What I Still Need Policymakers to Know About Health Care
Two years ago, I wrote a blogpost for Moms Rising about what I told Senators about my family’s health care needs. Two years later I need to speak again.
My husband and I have two children with Down syndrome – a 16-year-old son and a 14 year-old daughter. Our daughter is nonverbal. Neither of my children will ever be able to live alone and both will need constant care for the rest of their lives.
We are an average middle class family living in Arlington, VA just outside our nation’s capital. Looking at us, you might not assume you were looking at a Medicaid family. But you are. Let me explain.
Because my children are disabled they are eligible for a Medicaid waiver. The best way to explain these waivers is that they enable folks who are disabled to live among their friends and family in the community rather than in an institution.
We are so fortunate to have a Medicaid waiver that pays for in-home services and helps us afford a caretaker for our kids during the day, which allows us to continue to work and contribute to the economy.

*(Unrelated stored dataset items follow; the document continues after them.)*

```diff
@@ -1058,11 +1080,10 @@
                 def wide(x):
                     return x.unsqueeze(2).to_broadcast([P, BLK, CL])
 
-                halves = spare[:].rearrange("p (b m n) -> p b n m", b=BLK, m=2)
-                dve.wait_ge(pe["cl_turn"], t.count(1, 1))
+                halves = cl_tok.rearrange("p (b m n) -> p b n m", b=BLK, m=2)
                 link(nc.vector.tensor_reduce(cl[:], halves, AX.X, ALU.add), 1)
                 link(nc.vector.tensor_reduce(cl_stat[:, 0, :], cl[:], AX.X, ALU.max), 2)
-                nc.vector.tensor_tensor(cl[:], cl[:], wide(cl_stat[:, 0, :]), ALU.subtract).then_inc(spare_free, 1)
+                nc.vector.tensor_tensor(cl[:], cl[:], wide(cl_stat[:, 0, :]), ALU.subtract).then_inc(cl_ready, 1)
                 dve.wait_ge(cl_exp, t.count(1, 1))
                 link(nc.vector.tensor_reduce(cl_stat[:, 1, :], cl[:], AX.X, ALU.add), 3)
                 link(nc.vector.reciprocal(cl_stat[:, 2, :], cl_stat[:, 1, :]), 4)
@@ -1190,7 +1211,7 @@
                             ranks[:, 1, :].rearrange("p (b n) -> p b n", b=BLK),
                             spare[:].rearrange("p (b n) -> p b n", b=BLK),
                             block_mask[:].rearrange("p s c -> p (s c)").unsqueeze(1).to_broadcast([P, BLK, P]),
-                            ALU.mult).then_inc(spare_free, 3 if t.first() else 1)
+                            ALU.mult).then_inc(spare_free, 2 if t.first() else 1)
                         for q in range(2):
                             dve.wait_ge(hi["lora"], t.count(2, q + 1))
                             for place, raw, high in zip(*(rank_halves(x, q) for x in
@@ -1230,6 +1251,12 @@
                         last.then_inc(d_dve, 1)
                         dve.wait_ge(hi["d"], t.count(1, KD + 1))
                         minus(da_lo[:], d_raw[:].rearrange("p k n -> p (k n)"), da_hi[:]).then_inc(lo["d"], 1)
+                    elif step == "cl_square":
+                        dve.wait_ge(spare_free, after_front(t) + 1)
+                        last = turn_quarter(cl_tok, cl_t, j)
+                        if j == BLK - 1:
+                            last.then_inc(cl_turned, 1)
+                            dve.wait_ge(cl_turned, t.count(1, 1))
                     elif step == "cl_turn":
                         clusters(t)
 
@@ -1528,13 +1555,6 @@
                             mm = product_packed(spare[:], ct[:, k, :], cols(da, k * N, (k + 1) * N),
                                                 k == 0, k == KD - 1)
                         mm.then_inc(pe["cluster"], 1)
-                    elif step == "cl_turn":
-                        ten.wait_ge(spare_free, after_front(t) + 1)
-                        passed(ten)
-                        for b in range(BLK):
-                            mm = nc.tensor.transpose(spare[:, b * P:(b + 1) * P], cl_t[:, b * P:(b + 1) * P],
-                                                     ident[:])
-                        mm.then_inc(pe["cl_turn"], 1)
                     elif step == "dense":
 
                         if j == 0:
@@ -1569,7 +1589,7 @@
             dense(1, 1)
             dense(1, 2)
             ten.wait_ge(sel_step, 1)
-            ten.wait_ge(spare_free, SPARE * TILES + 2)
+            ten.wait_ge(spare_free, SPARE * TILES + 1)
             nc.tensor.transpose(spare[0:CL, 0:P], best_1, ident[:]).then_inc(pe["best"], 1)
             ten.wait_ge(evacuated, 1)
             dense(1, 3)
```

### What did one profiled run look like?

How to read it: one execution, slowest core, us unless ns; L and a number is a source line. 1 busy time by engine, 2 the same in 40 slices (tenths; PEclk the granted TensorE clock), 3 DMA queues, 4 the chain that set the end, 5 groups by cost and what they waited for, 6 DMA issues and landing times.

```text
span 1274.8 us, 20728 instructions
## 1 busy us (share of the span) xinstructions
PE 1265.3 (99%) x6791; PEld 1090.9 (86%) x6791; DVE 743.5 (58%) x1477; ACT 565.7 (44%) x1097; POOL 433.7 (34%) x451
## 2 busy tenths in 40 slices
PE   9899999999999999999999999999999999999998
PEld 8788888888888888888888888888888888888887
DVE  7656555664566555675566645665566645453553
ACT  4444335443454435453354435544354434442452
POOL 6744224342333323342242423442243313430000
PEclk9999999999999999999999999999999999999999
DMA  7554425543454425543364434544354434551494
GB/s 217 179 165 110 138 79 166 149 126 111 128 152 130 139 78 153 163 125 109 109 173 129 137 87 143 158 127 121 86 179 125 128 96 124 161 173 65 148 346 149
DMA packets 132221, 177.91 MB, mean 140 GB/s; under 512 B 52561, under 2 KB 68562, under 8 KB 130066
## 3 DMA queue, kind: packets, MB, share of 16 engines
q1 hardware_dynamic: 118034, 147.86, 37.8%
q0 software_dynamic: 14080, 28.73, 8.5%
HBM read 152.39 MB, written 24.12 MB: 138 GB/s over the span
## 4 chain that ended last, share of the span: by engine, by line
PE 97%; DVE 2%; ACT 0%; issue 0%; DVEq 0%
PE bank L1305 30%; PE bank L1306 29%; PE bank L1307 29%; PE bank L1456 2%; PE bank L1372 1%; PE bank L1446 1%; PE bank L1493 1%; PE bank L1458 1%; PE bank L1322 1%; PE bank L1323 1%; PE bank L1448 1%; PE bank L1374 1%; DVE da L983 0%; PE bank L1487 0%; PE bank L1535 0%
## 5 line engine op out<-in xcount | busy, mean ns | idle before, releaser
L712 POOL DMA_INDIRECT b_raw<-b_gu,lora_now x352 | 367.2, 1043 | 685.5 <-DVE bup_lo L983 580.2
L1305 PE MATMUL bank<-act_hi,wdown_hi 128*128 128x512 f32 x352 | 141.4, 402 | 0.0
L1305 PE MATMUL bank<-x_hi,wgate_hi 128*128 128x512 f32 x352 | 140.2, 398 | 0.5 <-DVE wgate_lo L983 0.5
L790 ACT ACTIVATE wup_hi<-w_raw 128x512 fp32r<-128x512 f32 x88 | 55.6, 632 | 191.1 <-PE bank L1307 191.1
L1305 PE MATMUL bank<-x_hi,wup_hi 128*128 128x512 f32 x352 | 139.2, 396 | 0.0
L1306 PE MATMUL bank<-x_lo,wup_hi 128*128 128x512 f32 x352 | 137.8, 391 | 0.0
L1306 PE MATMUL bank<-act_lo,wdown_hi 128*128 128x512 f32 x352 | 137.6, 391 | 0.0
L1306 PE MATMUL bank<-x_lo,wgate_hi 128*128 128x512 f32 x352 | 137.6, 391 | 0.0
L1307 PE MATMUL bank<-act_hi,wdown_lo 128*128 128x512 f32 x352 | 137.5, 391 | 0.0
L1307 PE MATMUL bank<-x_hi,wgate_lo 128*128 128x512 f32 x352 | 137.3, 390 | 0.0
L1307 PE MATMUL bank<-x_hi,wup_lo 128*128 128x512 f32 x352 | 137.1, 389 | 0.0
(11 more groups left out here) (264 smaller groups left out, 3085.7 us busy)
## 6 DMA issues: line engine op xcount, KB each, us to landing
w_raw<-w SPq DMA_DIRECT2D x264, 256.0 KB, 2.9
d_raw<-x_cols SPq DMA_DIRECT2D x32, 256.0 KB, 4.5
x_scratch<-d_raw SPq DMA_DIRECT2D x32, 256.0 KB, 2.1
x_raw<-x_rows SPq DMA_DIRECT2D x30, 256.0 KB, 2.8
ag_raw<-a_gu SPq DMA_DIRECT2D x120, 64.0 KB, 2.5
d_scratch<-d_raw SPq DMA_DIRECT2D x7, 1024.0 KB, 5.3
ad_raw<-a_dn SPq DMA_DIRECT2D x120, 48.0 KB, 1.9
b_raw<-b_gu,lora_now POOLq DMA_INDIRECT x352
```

We simply could not pay for the services our children need without it.
Either my husband or I would have to retire early to care for them if our Medicaid services were cut. If one of us had to leave the workforce to care for our children, the financial strain on our family would be enormous. It would devastate our retirement savings, and keep in mind we’re saving for four people, not just the two of us.
Right now in Virginia, there is a ten-year waiting list for the kind of waiver we have.

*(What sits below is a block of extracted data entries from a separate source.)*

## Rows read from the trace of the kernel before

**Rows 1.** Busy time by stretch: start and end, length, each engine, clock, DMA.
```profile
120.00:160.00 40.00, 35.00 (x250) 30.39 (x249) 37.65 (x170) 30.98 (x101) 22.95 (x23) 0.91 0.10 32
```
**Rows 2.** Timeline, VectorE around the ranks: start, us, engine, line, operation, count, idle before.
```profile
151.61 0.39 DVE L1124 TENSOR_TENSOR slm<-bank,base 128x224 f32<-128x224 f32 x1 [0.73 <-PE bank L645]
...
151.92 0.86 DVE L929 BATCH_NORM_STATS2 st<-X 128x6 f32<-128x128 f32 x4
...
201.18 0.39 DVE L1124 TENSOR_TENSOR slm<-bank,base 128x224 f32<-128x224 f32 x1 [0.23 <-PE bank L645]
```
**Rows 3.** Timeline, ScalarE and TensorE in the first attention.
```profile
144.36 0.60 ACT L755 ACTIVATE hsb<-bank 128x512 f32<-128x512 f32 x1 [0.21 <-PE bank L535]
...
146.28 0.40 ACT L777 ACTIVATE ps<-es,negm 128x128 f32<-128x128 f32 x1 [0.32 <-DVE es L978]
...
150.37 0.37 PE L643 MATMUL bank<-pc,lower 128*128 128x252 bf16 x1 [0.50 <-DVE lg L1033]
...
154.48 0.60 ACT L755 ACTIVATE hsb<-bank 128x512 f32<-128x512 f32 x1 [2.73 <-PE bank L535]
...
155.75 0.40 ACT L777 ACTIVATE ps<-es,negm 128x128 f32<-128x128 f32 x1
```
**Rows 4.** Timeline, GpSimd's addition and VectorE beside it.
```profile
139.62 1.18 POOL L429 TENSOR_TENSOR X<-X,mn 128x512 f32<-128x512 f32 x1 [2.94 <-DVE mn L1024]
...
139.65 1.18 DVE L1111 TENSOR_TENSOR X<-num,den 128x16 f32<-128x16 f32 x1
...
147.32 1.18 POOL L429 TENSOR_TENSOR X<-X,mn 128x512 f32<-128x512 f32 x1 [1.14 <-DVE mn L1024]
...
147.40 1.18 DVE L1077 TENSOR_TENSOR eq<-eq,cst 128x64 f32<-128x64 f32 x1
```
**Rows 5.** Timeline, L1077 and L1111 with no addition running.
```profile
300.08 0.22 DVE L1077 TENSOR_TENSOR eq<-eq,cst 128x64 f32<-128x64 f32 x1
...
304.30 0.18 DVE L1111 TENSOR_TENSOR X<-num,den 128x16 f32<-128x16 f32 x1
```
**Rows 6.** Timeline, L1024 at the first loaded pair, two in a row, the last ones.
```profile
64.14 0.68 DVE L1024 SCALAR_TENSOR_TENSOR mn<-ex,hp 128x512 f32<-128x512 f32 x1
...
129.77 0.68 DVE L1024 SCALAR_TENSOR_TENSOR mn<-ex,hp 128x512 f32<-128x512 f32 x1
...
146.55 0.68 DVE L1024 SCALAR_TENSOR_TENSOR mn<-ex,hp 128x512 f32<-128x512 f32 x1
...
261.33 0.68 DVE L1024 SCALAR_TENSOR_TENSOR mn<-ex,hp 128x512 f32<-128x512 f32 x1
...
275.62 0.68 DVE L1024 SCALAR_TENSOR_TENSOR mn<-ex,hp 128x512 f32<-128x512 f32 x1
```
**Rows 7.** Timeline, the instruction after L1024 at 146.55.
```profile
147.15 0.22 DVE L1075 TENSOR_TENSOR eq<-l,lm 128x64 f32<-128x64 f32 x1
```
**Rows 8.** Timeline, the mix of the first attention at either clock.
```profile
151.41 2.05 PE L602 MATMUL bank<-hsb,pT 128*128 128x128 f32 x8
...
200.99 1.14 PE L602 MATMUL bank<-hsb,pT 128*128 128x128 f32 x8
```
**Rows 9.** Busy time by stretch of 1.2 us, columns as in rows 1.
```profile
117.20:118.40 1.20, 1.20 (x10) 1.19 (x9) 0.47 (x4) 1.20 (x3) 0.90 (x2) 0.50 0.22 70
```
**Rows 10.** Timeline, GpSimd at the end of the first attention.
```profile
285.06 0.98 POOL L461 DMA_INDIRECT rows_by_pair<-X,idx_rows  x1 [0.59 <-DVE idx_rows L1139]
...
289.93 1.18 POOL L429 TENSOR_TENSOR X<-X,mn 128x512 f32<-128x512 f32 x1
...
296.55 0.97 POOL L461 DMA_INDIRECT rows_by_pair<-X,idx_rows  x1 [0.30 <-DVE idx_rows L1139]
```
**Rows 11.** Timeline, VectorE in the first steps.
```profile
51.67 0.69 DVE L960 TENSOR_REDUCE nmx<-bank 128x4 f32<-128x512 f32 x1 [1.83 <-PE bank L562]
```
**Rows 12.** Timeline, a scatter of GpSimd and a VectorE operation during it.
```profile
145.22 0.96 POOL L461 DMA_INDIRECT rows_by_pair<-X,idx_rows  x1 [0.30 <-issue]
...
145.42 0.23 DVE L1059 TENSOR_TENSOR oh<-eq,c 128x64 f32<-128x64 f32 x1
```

The waivers and protections created for my family are under attack – from a Senate that wants to turn health care into block grants and a President who believes that institutions are preferable to our communities. Earlier this year he lamented the dearth of institutions:
You know, if you look at the ‘60s and ‘70s, so many institutions were closed. The people were just allowed to go onto the streets….That was a terrible thing for our country…start building institutions again. We have to open up institutions.”

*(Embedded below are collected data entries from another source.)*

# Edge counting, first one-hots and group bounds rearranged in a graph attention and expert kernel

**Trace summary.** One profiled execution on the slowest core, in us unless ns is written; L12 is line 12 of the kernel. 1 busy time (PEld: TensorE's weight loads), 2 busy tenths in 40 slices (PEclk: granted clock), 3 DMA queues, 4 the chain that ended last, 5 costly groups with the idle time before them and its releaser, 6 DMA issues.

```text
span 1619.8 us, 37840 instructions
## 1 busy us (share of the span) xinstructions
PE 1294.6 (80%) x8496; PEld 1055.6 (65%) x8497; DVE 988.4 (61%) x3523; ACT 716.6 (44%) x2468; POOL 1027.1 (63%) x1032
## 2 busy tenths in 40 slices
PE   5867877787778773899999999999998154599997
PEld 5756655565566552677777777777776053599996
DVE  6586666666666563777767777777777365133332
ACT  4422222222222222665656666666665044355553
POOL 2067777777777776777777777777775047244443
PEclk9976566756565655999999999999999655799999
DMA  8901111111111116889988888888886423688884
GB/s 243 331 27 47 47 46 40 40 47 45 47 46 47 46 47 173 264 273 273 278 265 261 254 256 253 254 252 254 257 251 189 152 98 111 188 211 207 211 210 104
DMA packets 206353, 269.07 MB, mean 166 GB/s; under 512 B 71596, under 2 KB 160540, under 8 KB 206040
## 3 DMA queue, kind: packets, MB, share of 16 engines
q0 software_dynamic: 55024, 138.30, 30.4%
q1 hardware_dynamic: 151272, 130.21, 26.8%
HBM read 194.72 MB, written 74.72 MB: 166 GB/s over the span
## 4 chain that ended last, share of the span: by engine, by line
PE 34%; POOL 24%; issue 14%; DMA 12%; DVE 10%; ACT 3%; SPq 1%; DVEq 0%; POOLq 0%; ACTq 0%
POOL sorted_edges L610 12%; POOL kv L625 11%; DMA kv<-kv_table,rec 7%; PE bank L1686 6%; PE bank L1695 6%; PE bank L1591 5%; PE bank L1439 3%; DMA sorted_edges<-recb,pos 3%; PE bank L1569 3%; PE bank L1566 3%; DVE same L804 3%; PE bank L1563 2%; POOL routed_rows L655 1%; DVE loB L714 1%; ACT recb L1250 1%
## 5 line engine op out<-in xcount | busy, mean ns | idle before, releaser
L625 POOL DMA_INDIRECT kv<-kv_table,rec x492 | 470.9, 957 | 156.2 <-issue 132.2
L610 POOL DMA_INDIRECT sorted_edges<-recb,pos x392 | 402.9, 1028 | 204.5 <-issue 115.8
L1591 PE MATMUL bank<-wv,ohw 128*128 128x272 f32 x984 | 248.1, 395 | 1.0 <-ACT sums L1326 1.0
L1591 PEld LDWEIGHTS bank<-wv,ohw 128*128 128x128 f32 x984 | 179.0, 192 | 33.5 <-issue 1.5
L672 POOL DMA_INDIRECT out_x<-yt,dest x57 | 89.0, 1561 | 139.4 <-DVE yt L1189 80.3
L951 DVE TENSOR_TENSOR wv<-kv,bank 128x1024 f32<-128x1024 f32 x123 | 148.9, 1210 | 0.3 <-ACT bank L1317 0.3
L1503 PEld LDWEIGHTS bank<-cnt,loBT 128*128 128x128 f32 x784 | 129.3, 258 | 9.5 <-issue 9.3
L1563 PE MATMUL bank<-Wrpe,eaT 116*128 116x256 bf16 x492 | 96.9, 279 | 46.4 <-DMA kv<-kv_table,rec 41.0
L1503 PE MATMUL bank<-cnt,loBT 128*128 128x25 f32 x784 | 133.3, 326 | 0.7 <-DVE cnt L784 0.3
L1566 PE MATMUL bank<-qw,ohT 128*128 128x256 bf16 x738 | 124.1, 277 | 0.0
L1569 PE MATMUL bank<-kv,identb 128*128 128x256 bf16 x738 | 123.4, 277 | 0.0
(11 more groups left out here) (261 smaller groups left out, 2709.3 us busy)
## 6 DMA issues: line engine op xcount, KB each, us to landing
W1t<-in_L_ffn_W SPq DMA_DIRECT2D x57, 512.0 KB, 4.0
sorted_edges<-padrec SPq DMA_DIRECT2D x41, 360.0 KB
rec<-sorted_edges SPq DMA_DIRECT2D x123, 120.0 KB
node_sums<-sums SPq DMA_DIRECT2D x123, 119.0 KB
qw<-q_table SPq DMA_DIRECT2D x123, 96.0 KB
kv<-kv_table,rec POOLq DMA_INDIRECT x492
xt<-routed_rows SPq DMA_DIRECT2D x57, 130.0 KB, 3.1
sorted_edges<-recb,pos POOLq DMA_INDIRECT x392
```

The President’s words are chilling.
Nothing is more important to my family’s future than to prevent Congress from cutting, gutting and turning Medicaid into block grants. We need to ensure that people with disabilities continue to have access to the services they need. My kids don’t have a voice of their own. I am here to speak for them, and to urge Congress to remember that they matter, they are an important part of the community – and their futures are on the line. Thank you.